Di posseder credendo un merito infinito,
Le visite coltiva, coltiva i cicisbei,
E guai se uno mi guarda, li vuol tutti per lei.
Finor quanti partiti a me son capitati,
Con arte e con malizia li ha1 tutti attraversati.
E intanto passan gli anni senza speranza alcuna,
Malgrado alla mia dote, di ritrovar fortuna.
Sol colla cara sposa il padre si consiglia,
E l’ultima di tutti son io nella famiglia.
Fra l’amor che mi sprona, e il trattamento indegno,
Entrai da risoluta nel periglioso impegno.
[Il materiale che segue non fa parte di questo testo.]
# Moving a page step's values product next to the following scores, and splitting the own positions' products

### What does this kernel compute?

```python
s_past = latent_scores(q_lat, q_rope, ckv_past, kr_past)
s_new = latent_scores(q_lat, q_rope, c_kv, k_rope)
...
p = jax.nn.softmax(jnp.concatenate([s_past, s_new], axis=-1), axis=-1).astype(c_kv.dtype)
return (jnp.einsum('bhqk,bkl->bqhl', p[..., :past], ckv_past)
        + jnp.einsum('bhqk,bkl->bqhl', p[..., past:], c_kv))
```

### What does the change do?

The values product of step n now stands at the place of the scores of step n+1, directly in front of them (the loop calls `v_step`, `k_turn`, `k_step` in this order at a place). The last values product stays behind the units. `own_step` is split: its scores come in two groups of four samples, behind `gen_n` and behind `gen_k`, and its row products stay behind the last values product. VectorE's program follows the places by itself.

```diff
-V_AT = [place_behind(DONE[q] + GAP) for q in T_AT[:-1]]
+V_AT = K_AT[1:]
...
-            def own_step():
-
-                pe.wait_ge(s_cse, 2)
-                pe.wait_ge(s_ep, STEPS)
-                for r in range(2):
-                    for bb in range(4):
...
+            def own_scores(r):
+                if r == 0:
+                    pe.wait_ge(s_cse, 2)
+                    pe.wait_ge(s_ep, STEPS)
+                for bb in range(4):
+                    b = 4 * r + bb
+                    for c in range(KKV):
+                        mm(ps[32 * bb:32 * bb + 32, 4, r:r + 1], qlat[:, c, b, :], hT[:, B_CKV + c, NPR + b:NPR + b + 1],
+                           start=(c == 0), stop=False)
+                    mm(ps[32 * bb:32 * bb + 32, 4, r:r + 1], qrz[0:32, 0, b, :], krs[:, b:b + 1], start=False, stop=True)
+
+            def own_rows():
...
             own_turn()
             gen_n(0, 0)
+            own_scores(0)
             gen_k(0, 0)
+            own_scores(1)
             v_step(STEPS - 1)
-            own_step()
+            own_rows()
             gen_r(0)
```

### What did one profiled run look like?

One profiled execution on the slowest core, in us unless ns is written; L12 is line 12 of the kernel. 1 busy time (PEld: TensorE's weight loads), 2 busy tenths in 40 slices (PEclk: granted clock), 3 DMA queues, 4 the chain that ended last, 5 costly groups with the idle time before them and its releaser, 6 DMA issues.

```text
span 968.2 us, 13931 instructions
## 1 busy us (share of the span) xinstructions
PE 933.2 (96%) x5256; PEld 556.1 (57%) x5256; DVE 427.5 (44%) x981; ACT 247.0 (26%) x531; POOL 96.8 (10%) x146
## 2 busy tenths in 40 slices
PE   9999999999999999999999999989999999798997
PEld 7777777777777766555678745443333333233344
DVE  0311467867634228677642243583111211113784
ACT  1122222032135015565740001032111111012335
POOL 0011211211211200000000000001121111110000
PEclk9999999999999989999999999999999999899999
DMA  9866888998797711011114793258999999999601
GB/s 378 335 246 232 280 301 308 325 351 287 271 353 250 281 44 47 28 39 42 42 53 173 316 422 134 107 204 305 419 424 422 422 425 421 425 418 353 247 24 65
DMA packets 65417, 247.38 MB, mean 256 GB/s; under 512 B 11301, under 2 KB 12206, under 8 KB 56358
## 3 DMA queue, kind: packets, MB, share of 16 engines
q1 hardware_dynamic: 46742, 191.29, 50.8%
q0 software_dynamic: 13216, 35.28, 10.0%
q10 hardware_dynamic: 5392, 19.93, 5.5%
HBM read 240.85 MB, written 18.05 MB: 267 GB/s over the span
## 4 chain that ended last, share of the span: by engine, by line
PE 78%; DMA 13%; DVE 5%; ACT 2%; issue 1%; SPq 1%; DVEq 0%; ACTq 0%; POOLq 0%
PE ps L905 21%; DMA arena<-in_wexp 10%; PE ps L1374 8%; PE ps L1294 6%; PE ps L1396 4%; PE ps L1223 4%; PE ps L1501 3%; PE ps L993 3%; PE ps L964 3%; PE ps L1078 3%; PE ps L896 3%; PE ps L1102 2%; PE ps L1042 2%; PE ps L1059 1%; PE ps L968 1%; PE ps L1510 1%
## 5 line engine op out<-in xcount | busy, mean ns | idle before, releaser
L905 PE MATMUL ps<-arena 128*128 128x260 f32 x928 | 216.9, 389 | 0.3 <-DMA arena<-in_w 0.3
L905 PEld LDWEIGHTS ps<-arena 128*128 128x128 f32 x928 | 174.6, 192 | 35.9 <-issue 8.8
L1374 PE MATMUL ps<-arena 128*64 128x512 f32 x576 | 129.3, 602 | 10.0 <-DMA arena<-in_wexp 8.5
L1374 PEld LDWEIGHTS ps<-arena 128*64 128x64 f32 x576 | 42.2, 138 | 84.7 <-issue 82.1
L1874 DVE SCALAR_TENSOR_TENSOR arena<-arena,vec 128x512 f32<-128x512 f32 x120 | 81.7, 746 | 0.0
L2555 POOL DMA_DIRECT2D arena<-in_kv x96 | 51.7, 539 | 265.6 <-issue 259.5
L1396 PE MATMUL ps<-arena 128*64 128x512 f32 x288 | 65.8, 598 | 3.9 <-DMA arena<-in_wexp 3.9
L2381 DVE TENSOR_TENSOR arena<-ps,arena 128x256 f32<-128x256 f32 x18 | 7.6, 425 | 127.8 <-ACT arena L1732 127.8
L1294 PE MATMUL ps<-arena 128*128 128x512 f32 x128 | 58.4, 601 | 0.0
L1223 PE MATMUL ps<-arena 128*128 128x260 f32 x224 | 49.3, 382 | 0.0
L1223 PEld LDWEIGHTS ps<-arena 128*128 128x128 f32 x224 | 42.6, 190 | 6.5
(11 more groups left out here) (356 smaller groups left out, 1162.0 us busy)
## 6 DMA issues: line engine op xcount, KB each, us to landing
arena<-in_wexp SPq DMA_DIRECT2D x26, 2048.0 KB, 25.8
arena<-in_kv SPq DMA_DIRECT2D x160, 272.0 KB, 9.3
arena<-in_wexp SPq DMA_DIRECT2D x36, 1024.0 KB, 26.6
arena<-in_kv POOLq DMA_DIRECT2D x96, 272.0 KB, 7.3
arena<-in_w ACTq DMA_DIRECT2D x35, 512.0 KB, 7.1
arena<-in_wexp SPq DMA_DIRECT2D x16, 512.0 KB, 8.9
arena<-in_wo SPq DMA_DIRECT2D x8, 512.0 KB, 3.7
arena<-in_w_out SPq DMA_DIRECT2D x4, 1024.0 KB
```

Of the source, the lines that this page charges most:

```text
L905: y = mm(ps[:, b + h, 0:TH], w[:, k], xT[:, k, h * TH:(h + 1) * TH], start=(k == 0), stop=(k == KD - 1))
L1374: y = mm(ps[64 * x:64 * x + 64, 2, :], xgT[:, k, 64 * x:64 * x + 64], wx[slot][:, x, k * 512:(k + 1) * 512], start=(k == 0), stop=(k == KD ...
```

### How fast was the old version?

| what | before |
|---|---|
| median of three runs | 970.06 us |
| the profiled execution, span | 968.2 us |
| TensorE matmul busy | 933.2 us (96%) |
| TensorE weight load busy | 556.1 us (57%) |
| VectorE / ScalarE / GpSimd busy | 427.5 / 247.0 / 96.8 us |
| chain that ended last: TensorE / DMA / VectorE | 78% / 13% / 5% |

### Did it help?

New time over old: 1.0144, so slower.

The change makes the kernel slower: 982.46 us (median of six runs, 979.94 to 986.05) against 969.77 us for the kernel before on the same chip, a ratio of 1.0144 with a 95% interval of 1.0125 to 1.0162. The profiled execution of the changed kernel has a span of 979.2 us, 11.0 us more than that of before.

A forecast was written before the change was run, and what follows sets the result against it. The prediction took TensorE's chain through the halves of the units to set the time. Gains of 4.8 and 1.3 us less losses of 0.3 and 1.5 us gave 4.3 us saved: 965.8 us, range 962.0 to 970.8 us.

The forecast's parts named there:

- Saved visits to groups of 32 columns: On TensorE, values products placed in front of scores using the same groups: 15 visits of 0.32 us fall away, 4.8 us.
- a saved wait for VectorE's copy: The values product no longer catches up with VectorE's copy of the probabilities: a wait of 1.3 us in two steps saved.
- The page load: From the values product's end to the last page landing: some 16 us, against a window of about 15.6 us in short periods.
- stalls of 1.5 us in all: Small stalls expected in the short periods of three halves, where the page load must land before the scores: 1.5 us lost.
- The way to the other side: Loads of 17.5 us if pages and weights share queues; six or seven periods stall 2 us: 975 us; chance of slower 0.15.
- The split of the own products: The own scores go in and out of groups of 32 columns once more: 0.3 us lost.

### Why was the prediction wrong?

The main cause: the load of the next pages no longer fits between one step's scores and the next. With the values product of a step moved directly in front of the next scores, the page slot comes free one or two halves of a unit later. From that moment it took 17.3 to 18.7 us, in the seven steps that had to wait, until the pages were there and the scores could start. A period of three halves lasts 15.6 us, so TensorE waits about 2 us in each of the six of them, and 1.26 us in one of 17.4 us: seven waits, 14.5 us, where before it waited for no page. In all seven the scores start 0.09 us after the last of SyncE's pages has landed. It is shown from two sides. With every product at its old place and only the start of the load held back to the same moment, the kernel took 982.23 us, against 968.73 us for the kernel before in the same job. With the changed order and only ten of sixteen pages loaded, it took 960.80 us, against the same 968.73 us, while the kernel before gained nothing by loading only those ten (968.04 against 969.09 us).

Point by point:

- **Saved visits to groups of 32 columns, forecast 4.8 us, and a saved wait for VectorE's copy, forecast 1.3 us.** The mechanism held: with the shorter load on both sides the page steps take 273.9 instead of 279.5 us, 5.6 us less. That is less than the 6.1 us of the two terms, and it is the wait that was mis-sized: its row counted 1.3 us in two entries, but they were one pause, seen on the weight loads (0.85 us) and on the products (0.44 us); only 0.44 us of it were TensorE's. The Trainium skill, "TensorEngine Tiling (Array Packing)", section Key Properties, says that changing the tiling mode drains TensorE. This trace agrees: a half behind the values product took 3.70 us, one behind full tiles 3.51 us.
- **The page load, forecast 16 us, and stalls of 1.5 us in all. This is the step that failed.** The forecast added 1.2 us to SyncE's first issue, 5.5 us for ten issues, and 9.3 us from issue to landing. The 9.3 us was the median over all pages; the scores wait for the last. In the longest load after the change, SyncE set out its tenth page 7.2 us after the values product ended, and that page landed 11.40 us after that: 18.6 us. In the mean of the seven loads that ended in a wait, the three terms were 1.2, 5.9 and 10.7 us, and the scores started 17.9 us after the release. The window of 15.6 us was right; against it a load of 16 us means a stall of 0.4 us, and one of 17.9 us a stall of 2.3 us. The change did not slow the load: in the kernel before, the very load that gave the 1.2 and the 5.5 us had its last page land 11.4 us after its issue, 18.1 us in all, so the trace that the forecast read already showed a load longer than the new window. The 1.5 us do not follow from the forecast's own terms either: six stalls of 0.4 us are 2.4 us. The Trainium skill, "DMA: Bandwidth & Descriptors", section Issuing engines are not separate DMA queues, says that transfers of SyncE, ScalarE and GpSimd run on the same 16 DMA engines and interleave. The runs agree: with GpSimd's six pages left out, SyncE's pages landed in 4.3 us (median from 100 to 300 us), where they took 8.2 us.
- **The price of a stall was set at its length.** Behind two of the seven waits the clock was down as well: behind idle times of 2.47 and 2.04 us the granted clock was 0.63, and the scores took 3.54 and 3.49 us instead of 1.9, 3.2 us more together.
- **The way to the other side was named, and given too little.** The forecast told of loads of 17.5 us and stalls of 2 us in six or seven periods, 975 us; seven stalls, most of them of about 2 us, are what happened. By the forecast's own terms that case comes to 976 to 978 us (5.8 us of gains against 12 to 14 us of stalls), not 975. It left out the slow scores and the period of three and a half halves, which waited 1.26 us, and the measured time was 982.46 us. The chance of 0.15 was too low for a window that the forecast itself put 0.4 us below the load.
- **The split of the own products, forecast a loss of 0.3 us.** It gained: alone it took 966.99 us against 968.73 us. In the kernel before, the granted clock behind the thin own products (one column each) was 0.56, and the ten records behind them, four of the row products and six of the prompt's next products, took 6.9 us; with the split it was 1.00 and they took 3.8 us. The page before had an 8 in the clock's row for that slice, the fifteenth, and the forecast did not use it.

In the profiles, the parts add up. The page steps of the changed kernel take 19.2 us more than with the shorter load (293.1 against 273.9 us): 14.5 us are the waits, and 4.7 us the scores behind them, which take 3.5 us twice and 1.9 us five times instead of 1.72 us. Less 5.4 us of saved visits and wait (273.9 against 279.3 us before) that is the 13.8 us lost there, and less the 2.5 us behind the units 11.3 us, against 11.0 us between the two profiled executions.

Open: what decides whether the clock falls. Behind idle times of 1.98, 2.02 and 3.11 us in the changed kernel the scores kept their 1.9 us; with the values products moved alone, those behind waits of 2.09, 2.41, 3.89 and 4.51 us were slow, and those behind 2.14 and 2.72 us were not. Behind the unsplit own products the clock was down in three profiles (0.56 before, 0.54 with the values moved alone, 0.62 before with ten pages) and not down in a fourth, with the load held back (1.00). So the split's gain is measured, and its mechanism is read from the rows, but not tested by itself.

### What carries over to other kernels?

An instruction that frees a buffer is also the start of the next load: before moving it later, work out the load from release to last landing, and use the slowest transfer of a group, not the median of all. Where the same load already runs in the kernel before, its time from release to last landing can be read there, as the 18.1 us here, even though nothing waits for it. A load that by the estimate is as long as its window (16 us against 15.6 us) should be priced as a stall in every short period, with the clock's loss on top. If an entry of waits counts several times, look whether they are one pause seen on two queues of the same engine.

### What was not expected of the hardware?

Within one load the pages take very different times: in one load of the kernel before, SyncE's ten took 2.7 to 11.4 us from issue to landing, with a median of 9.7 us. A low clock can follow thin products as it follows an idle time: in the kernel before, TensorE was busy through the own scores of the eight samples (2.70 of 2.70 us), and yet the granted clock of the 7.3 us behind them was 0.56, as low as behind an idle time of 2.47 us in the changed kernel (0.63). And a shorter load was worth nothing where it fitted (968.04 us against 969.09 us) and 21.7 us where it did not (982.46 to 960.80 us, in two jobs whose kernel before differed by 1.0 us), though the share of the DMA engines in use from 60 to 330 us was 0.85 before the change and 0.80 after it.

So che ciò non conviene a giovane bennata,
Ma ragion non conosce un’alma innamorata.
Sì, maritarmi io voglio... Dormi, Lisetta?
Lisetta. Oibò. (svegliandosi)
Barbara. Cosa ho detto finora?
(Mariano si addormenta in piedi, barcollando)
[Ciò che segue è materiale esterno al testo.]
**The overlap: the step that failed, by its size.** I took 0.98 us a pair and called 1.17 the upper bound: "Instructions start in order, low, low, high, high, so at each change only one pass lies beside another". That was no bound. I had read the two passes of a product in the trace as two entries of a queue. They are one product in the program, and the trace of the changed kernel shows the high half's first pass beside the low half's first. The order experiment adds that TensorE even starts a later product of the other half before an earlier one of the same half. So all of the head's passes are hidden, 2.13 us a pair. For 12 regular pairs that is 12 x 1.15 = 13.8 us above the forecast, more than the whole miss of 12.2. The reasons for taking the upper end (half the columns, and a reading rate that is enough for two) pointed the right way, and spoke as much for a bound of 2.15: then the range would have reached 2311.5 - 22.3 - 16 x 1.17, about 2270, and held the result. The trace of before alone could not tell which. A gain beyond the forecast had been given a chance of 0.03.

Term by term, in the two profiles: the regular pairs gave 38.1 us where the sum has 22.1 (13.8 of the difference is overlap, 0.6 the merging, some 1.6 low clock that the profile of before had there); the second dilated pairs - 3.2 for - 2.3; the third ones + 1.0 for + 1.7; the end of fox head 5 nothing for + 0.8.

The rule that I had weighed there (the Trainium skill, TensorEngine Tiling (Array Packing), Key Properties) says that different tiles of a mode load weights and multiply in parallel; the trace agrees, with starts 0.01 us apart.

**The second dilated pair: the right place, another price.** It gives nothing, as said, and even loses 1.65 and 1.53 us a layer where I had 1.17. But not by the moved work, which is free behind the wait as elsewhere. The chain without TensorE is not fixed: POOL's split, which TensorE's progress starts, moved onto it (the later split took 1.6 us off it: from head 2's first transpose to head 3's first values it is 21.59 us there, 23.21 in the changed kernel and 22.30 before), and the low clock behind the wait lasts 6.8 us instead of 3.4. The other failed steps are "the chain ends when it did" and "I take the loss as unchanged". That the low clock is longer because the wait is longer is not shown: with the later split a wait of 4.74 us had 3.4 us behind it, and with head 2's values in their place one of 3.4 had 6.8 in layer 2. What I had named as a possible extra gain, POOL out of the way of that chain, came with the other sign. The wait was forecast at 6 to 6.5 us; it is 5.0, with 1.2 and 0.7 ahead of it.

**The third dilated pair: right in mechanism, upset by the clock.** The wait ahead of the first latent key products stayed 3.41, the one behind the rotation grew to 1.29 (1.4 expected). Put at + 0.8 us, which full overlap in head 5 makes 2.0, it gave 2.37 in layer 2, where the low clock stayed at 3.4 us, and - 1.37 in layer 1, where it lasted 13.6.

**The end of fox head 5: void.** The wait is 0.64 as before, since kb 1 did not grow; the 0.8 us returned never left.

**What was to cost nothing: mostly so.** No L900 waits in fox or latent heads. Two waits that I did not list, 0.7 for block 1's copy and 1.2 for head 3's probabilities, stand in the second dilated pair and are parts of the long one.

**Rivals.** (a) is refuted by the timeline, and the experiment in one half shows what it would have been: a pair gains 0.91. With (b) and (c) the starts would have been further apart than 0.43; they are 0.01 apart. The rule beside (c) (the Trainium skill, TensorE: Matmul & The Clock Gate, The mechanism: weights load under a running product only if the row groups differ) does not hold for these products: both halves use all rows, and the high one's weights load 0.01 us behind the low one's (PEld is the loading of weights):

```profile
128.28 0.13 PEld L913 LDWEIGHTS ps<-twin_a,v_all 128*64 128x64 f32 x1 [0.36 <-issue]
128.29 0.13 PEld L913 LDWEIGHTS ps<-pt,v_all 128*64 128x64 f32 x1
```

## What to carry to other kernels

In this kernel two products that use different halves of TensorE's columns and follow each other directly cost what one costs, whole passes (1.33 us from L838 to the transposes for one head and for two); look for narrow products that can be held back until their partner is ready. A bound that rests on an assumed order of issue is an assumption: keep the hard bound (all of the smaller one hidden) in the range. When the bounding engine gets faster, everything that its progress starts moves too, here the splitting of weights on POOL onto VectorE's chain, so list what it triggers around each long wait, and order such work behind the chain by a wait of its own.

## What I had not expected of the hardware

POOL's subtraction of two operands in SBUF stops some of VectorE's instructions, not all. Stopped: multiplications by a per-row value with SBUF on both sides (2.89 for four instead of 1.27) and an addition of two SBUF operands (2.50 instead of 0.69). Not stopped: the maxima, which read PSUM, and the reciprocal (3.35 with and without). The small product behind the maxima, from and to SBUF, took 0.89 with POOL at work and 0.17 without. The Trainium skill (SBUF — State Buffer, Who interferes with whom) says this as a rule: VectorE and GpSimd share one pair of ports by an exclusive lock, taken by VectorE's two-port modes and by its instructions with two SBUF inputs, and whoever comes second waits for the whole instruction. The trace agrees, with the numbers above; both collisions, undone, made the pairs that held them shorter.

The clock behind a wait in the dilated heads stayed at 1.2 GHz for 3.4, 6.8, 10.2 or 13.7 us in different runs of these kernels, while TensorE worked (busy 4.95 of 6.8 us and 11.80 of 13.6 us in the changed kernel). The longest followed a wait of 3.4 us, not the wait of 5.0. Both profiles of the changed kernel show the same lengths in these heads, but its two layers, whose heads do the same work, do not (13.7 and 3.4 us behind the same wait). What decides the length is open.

Lisetta. In verità nol so.
Barbara. Dunque così mi ascolti? (a Lisetta)
Lisetta. Perdon, per carità.
Barbara. Usi colla padrona sì bella inciviltà?
Quel che finora ho detto, laverò detto invano?
Lisetta. Mi darei delle pugna.
Barbara. Parlerò con Mariano.
(voltandosi a Mariano, lo vede addormentato)
Povera me! Mariano. (destandolo)
Mariano. Seguiti pur.
Barbara. Vigliacco!
Mariano. Per carità, signora, datemi del tabacco.
Barbara. Piglialo, e se più dormi.... (gli dà una tabacchiera d’argento)
Mariano. No certo, infino a sera.
Se ho tabacco, non dormo.
Lisetta. (A lui la tabacchiera?) (da sè)
- ↑ Nelle edd. del Settecento è stampato l’ha, o gl’ha.